Учитель и его время - Михаил Кириллов 16 стр.


В памяти всплывает воспоминание о разбитой, ободранной церкви где-то, в деревне под Москвой, куда летом 1943 года нас, заводских ребятишек, вывезли на отдых. Даже такая, она была высокой и красивой посреди темных деревянных изб. У нее было женское естество. Ей, молчаливой, было как бы неловко за свою наготу и заброшенность. И она, сторонясь людей, смотрела на них с укором.

Вспомнилось, как в конце августа 1946 года пошли в церковь на Ваганьковском кладбище, где только что похоронили мою маму. Пошли с женщиной, которую отец вскоре взял в жены. Эта простая женщина, ставшая потом для нас троих оставшихся мальчишек новой матерью, так ласково и нежно приняла мое раннее хрупкое мальчишеское горе, что с этого момента и усыновила. И с этой лаской, которая пролилась на нас в то тяжелое время, соединились печальная музыка храма, мерцание свечей, запах ладана, лики святых. Мне всегда потом было совестно, что многие годы ей, уже старенькой, приходилось молиться тайком от нас, молодых и сильных, перед иконками на кухонной полке. Иконки стоят и сейчас.

Помню прекрасную, видную за многие километры, церковь в деревне под Иркутском по дороге к Александровскому централу. Церковь была загажена, железные ворота скрипели… Рядом была могила декабриста Сергея Муравьева-Апостола. Непонятно было, чем же она, эта красавица, простоявшая более 170 лет, заслужила такое забвение.

Помню пение капеллы в Андреевском соборе в Киеве, самом светлом и изящном из виденных мной православных соборов.

Все это я вспомнил, читая книгу Меня. Впервые передо мной встал образ Христа-человека. Но возникали и противоречия. Нуждаясь в Боге, как в источнике добра, я, должен признаться, не находил в себе потребности в посещении церкви как учреждения культа. Более того, сами священники вызывали у меня неприязнь своей претензией на занятость и некую значительность, которая ассоциировалась ими с Богом при их очевидной собственной малости. Конечно, в их службе в этой конторе особого свойства было нелегкое, очень регламентированное правилами бремя обслуживания прихожан. Многим людям все это было нужно. Но я не видел среди них образцы служения и глубокой веры. Убранство видел, а веры – нет. Чем богаче была церковь, тем роскошнее были одежды, а больше ли веры? Вот это уважения и потребности общаться с ними не вызывало. Сама претензия на особенное, кого бы это ни касалось, ложна, свойственна фарисеям – хранителям формы, а не сути. Во всяком случае, я бы не поручил этой конторе ничего из того, что мне представляется духовным в себе. Если полагать, что всем лучшим я обязан Богу, пусть данным мне через моих учителей, мне проще, естественнее иметь с ним непосредственный диалог…

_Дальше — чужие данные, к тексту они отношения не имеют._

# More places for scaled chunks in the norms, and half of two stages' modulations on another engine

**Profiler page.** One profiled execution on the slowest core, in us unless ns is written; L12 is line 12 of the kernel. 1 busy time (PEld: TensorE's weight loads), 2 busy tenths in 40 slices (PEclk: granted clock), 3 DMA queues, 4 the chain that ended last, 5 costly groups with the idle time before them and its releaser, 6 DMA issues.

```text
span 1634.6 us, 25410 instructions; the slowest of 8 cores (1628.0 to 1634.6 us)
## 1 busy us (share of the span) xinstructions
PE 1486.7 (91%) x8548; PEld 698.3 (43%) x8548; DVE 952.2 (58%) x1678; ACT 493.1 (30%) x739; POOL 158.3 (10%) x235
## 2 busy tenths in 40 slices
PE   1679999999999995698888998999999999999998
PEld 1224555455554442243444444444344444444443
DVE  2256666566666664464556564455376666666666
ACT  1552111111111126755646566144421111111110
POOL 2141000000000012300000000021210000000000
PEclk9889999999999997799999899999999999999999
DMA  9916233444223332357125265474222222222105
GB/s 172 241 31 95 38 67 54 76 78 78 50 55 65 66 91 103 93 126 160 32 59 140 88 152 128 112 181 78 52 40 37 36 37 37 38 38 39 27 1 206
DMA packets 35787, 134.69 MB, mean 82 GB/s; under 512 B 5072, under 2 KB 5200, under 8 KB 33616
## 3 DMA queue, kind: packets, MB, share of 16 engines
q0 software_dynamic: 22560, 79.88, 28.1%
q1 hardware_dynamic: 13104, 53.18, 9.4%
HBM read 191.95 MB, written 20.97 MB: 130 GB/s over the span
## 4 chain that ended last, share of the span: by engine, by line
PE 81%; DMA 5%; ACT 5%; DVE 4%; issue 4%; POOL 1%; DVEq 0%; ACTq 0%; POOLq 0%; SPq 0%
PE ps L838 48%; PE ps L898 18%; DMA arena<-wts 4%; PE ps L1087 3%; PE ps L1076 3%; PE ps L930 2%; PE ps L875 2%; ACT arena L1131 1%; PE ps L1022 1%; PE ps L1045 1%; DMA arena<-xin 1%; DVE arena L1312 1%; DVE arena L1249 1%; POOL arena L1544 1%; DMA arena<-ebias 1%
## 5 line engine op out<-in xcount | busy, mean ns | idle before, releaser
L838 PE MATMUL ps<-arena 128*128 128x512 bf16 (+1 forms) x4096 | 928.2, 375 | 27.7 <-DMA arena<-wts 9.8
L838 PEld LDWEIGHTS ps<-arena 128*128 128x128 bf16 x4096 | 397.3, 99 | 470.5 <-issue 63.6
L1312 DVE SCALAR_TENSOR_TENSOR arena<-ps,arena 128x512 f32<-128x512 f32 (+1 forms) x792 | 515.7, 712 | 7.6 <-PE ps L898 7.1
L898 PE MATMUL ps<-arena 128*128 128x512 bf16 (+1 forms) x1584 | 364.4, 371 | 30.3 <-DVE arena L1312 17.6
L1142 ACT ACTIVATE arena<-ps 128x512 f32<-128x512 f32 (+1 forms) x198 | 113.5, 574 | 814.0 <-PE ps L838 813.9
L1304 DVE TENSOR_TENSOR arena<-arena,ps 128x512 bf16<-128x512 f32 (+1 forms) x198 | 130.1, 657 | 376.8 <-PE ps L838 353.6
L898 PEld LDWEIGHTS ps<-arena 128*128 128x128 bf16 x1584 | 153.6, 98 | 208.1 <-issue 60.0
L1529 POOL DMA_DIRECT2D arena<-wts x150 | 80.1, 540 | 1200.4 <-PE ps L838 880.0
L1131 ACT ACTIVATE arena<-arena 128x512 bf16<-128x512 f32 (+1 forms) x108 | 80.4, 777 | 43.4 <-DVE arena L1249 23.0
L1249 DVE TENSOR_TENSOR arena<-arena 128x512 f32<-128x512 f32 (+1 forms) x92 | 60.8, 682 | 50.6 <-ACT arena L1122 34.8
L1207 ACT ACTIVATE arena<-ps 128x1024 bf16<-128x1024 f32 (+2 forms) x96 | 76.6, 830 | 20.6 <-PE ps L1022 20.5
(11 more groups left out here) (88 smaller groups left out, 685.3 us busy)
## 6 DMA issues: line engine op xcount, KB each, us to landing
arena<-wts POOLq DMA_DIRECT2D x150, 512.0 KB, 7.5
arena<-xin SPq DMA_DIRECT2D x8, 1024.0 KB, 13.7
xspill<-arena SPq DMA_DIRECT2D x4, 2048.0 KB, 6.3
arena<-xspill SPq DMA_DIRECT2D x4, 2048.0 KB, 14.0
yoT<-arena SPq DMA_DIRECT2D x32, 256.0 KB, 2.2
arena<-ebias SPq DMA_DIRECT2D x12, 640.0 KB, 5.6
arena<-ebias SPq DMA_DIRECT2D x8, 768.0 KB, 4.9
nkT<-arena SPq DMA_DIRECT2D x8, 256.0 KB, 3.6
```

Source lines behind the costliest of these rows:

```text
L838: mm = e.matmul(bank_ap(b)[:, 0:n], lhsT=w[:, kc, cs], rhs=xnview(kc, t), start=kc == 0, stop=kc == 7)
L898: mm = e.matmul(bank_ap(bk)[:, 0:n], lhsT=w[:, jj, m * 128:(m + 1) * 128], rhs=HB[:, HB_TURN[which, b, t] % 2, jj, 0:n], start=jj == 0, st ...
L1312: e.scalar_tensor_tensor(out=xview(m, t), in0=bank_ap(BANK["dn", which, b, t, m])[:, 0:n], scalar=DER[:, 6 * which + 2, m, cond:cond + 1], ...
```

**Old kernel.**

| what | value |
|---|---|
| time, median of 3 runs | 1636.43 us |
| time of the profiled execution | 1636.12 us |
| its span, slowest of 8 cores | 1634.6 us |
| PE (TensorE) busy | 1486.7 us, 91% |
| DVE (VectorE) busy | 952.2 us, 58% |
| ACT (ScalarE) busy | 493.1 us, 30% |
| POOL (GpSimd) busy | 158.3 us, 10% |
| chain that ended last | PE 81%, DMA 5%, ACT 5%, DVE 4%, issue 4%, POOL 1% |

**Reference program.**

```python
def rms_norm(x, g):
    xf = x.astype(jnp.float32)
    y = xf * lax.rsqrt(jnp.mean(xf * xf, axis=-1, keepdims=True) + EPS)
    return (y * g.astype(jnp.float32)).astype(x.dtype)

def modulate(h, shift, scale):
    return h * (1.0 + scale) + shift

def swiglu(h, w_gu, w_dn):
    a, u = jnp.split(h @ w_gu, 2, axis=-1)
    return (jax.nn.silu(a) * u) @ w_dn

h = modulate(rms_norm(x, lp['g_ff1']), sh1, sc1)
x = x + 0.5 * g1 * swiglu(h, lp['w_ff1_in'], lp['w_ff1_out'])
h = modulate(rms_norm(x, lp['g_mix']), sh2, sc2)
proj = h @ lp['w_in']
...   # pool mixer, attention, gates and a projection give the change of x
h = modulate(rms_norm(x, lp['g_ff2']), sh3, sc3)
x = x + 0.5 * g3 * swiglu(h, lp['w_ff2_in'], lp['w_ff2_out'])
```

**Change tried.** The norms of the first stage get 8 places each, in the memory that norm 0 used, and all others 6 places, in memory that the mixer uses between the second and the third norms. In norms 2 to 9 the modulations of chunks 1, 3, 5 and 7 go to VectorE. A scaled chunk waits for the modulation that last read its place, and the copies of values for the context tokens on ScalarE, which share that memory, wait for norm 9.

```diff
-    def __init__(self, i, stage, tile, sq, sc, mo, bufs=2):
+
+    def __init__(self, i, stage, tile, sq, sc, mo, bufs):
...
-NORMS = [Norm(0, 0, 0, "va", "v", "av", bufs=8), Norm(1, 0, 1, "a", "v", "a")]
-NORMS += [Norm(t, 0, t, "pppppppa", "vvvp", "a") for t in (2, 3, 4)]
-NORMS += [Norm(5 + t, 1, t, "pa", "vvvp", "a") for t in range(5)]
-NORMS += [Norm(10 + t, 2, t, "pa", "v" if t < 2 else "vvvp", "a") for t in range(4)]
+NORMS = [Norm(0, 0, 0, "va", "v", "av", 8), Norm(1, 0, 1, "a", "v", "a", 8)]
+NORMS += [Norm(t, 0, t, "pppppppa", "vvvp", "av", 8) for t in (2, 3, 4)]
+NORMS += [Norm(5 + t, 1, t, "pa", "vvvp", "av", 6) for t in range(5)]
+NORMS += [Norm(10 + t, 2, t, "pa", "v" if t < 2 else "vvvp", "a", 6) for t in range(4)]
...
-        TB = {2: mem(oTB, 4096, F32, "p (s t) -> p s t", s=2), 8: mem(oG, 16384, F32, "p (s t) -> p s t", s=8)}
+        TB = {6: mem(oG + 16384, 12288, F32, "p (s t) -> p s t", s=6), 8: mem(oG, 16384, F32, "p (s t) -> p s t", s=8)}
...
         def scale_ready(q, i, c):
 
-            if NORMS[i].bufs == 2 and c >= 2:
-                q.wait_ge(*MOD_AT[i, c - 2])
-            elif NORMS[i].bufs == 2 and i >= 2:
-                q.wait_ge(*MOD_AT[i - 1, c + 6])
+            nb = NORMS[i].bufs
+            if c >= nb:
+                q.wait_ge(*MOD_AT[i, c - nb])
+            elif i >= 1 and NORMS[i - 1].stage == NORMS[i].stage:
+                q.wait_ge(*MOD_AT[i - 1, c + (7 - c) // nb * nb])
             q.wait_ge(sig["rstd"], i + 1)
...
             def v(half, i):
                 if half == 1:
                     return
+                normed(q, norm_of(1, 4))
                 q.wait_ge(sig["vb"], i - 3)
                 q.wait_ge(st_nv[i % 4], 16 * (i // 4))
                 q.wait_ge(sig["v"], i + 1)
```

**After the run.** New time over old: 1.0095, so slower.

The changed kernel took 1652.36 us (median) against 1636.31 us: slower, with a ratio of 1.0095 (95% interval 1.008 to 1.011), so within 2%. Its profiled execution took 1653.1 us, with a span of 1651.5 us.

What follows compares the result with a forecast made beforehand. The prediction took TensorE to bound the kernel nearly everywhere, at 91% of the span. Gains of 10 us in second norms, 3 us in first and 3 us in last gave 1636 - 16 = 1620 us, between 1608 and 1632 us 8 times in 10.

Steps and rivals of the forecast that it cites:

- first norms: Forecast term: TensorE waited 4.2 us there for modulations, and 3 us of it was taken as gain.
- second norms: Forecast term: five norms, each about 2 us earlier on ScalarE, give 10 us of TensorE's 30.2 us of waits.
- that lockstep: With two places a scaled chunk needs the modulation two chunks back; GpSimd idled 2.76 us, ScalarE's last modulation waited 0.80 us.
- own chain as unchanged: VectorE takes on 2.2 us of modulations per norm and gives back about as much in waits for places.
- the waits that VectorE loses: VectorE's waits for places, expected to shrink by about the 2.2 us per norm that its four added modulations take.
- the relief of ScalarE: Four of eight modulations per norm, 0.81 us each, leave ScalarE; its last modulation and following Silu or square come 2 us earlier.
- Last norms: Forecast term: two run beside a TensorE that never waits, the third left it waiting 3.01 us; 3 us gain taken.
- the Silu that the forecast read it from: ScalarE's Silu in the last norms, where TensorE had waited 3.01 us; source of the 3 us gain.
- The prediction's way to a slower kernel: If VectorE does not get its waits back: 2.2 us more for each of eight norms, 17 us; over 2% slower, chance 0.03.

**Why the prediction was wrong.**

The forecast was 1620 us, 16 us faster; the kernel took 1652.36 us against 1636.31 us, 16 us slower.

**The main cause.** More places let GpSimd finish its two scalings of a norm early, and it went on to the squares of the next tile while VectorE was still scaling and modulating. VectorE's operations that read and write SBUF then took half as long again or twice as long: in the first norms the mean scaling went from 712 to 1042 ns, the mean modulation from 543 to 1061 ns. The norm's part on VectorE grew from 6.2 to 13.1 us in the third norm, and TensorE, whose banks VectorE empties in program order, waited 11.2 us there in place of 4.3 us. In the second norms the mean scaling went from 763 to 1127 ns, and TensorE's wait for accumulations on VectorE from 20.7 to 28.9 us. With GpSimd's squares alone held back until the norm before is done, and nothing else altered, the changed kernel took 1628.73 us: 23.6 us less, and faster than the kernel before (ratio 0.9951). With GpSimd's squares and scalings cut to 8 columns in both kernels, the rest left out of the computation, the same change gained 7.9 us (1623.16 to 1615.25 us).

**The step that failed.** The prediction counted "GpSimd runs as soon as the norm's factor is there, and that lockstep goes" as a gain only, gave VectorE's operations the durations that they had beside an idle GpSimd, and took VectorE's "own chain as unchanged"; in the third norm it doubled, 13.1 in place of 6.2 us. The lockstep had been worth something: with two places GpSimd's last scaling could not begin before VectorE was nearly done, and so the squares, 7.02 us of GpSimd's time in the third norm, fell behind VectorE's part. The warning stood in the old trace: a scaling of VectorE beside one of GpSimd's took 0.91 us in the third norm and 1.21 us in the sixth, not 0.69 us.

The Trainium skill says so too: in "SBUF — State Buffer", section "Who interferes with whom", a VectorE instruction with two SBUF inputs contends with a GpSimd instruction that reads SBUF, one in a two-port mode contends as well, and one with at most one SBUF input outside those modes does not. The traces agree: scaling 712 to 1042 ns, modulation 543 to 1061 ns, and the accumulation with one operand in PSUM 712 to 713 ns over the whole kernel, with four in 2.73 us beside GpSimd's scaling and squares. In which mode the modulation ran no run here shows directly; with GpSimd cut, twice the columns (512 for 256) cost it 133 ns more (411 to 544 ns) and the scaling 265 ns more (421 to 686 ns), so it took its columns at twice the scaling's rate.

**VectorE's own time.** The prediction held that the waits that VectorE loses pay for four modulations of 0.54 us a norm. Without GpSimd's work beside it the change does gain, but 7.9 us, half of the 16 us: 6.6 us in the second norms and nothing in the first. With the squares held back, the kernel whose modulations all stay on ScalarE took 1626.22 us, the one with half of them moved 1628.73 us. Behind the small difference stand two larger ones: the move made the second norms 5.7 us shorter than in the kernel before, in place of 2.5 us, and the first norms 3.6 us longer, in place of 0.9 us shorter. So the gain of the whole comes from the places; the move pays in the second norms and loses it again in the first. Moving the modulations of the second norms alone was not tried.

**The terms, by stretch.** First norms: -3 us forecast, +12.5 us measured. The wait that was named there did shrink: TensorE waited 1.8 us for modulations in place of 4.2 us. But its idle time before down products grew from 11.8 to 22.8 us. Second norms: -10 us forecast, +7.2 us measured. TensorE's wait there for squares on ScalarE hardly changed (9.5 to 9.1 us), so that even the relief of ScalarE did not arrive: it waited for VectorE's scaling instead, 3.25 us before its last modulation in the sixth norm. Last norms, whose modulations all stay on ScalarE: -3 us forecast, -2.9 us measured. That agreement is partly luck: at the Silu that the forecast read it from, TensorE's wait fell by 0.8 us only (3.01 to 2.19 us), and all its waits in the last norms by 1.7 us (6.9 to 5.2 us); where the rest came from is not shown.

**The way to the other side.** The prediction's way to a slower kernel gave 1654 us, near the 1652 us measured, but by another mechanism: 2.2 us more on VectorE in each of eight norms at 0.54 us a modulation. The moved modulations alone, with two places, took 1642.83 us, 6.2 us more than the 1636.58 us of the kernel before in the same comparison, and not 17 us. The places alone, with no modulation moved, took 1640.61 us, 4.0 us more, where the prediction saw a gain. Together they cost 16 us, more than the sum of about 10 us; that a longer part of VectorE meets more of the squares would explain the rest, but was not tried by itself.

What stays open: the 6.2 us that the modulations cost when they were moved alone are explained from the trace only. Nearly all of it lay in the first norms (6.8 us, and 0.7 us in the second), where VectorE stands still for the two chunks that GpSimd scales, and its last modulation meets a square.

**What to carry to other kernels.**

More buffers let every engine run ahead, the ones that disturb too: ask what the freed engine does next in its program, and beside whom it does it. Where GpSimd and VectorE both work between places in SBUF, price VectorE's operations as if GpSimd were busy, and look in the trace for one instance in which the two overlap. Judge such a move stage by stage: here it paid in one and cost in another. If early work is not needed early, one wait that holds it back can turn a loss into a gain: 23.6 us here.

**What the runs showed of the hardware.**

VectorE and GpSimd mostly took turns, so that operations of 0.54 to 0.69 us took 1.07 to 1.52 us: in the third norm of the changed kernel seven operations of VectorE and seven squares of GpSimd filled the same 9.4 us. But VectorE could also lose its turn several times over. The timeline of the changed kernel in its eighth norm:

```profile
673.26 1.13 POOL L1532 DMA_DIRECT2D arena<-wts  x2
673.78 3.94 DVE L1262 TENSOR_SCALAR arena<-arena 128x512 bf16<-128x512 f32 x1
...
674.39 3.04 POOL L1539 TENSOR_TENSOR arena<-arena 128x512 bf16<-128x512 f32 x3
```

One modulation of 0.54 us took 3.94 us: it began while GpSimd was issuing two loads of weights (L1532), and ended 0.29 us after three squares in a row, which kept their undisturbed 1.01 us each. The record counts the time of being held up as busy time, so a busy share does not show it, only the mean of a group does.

Церковная контора. Мне запомнилось посещение католического собора во Львове в марте 1975 года. Запомнились скульптуры и прекрасная живопись икон. Глаза Марии долго не отпускали меня, завораживая и волнуя своим сходством с моей мамой. И сейчас вижу, как на мокром полу при входе в храм распласталась старушка в мольбе и глубокой вере. В ней назначение храма и вера были неразделимы. Это потрясало. Но помню и то, как отпускал грехи, выслушивая кратко исповеди с обеих сторон исповедальни, жирный, рыжий, в наспех надетой рясе, чуть ли не ковыряющий в зубах священник. Ждали его долго человек тридцать, а отпустил он их, приняв дары, минут за двадцать, что-то односложное ответив торопящимся выразить ему каждый свое, такое интимное, такое разное, такое больное. Врач на амбулаторном приеме не в состоянии работать таким скоростным и абсолютно безбожным способом. Я видел все это из-за колонны, находясь среди строительных лесов, напротив этого ремесленника. Распластанная старушка и этот "носитель" рясы…

Кто же Иисус Христос – человек? По А. Меню, – выходец из бедноты и защитник бедных, революционер в области человеческой и социальной этики, говоривший людям об их более высоком предназначении, не используемом ими, требовавший от них осмысленного служения главному – любви, добру. Он был революционер духа, предлагавший людям живую веру, когда бы законы и книги не управляли их сердцами, а использовались ими. В идеальном случае человек становился подобным Богу, и сам Христос призывал к этому идеалу. Но это, и это было условием, не давало такому человеку преимуществ, не составляло богатства, не позволяло ему обязывать других, но делало его источником веры для других, учителем, примером.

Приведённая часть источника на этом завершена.